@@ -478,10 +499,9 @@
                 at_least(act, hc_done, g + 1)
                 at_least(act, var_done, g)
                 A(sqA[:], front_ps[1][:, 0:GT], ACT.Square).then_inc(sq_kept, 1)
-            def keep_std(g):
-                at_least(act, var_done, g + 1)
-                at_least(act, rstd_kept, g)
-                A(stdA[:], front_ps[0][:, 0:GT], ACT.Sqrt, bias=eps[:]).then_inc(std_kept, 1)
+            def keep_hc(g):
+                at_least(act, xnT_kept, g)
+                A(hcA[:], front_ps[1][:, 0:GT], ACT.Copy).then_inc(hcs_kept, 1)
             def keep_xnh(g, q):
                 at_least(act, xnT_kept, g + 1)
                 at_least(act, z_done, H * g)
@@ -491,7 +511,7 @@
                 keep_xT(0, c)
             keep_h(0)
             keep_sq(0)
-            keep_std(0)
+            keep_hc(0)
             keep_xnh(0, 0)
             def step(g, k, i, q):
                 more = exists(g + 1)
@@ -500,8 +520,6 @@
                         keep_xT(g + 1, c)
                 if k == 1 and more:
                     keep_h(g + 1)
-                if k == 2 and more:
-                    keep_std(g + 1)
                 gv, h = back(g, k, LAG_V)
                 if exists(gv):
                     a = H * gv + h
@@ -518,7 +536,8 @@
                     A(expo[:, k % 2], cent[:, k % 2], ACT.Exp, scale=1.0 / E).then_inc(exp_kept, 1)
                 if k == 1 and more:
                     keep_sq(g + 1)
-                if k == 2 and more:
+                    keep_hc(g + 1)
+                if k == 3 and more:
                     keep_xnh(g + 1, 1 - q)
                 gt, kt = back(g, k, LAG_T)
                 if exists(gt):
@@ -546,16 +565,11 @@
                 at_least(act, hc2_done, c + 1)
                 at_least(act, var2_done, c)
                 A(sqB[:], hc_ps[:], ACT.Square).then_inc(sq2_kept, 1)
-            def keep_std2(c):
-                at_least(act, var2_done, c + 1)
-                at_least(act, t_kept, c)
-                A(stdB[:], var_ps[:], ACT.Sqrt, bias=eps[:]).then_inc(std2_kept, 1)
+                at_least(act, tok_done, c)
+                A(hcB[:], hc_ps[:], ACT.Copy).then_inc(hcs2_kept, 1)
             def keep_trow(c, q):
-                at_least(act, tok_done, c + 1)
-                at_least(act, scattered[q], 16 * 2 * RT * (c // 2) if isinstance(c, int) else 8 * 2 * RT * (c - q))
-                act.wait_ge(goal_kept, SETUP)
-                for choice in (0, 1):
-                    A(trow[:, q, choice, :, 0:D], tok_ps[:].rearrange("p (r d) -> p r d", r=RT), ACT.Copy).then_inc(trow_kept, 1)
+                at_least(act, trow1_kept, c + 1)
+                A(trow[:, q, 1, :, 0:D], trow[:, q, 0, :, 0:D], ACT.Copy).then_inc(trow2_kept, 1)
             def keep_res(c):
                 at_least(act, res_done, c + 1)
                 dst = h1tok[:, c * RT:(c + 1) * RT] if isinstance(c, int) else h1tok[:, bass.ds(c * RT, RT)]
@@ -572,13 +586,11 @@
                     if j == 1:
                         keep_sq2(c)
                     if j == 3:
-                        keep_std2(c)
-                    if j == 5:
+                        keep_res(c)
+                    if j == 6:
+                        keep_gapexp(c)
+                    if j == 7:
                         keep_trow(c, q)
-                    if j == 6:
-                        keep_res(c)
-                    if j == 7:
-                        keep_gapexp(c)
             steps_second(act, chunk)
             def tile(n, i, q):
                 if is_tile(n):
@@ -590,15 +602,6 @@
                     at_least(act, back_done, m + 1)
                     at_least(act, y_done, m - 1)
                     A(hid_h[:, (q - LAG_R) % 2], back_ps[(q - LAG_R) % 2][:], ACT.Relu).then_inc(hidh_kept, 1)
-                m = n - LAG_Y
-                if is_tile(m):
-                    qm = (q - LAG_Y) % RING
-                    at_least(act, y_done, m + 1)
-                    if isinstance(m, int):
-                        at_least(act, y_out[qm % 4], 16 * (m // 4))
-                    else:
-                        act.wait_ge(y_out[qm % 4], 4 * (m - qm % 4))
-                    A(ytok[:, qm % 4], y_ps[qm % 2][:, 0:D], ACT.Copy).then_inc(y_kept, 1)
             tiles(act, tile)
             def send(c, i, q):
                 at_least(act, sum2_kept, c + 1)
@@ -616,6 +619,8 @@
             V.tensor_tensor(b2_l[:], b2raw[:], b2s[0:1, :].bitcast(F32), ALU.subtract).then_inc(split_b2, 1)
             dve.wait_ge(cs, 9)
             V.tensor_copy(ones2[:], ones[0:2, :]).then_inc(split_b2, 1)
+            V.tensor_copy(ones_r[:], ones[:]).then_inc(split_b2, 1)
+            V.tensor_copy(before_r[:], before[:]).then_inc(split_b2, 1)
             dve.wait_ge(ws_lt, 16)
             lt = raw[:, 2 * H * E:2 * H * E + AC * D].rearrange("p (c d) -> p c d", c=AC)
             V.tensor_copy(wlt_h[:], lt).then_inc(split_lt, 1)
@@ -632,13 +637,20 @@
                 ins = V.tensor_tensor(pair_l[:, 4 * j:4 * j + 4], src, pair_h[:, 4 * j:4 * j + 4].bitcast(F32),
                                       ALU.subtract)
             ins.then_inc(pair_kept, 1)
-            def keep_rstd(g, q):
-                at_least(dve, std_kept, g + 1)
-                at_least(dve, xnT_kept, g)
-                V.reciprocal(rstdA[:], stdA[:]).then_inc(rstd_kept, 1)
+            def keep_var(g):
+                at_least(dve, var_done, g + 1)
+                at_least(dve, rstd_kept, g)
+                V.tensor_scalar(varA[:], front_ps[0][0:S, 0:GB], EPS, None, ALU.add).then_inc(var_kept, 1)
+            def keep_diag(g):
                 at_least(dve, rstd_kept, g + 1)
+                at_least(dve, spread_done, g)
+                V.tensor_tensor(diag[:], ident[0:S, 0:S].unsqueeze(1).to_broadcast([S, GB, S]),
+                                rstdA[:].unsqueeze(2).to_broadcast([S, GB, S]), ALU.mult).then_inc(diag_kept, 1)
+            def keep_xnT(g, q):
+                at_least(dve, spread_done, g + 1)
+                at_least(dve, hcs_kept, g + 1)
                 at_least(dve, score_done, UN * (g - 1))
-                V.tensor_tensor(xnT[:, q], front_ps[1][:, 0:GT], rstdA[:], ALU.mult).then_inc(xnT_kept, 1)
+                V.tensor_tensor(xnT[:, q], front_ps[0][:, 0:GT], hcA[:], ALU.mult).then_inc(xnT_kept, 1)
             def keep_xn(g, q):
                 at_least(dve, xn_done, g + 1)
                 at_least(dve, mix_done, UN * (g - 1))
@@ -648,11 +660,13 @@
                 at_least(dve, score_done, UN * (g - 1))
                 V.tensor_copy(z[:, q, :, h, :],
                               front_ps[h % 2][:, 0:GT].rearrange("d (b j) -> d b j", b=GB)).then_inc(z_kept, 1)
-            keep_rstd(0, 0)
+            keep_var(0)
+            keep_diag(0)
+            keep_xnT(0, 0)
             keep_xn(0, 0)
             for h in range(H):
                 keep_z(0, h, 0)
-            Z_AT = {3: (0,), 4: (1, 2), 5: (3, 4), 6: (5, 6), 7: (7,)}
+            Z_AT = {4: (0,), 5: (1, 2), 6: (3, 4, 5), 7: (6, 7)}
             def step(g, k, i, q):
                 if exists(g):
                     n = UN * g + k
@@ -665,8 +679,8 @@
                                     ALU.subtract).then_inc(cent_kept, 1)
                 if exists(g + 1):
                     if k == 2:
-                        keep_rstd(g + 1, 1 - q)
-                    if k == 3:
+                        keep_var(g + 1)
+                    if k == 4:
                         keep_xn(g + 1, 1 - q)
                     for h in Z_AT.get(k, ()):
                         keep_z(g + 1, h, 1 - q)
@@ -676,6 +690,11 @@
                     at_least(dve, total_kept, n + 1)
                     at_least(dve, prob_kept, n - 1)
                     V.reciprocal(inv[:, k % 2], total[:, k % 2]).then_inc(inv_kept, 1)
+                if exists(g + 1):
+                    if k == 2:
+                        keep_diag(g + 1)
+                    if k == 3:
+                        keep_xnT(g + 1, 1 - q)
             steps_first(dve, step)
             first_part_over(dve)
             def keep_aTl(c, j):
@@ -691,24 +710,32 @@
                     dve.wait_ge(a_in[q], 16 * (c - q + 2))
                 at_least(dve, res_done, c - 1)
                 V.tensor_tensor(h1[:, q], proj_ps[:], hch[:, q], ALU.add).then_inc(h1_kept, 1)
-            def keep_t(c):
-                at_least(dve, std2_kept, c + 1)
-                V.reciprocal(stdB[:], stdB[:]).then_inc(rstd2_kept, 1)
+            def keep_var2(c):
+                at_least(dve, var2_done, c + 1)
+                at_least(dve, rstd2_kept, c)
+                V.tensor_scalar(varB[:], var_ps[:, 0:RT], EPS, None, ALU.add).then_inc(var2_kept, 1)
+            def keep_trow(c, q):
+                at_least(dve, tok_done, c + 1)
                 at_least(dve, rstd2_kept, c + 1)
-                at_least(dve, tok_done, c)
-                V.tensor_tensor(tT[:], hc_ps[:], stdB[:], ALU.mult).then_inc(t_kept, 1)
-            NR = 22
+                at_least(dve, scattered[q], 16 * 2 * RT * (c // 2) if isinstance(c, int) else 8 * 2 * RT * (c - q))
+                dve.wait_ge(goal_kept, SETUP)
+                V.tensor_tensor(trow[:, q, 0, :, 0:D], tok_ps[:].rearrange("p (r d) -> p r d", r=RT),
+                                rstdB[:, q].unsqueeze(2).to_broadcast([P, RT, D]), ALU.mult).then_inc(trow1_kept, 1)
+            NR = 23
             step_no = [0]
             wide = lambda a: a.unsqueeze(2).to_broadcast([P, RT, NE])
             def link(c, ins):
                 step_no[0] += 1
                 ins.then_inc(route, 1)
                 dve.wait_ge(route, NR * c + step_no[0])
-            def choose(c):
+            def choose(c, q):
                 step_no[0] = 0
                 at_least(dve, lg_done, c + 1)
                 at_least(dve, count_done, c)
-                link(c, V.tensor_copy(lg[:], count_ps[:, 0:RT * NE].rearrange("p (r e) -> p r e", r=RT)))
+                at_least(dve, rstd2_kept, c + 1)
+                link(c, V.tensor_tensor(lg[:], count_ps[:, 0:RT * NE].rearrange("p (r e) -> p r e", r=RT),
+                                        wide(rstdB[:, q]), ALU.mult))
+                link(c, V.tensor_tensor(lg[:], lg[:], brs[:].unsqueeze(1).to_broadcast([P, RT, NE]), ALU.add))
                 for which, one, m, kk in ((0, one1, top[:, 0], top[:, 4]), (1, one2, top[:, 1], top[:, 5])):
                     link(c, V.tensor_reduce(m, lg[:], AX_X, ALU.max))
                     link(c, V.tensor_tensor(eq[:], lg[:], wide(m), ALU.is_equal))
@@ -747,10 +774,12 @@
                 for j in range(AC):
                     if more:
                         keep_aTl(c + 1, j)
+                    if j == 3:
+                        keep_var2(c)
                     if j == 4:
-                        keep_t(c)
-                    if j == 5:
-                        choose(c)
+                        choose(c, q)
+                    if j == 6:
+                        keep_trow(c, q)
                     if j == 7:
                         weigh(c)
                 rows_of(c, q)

● ● ●

_WHAT IS BEING ASKED_
Please copy, exactly and with nothing else, the lines above beginning at the line that has "A(sqA[:], front_ps[1][:, 0:GT], ACT.Square).then_inc(sq_kept, 1)" and ending with the line that has "0:GT], ACT.Copy).then_inc(hcs_kept, 1)".

_ANSWER BOX_
                 A(sqA[:], front_ps[1][:, 0:GT], ACT.Square).then_inc(sq_kept, 1)
-            def keep_std(g):
-                at_least(act, var_done, g + 1)
-                at_least(act, rstd_kept, g)
-                A(stdA[:], front_ps[0][:, 0:GT], ACT.Sqrt, bias=eps[:]).then_inc(std_kept, 1)
+            def keep_hc(g):
+                at_least(act, xnT_kept, g)
+                A(hcA[:], front_ps[1][:, 0:GT], ACT.Copy).then_inc(hcs_kept, 1)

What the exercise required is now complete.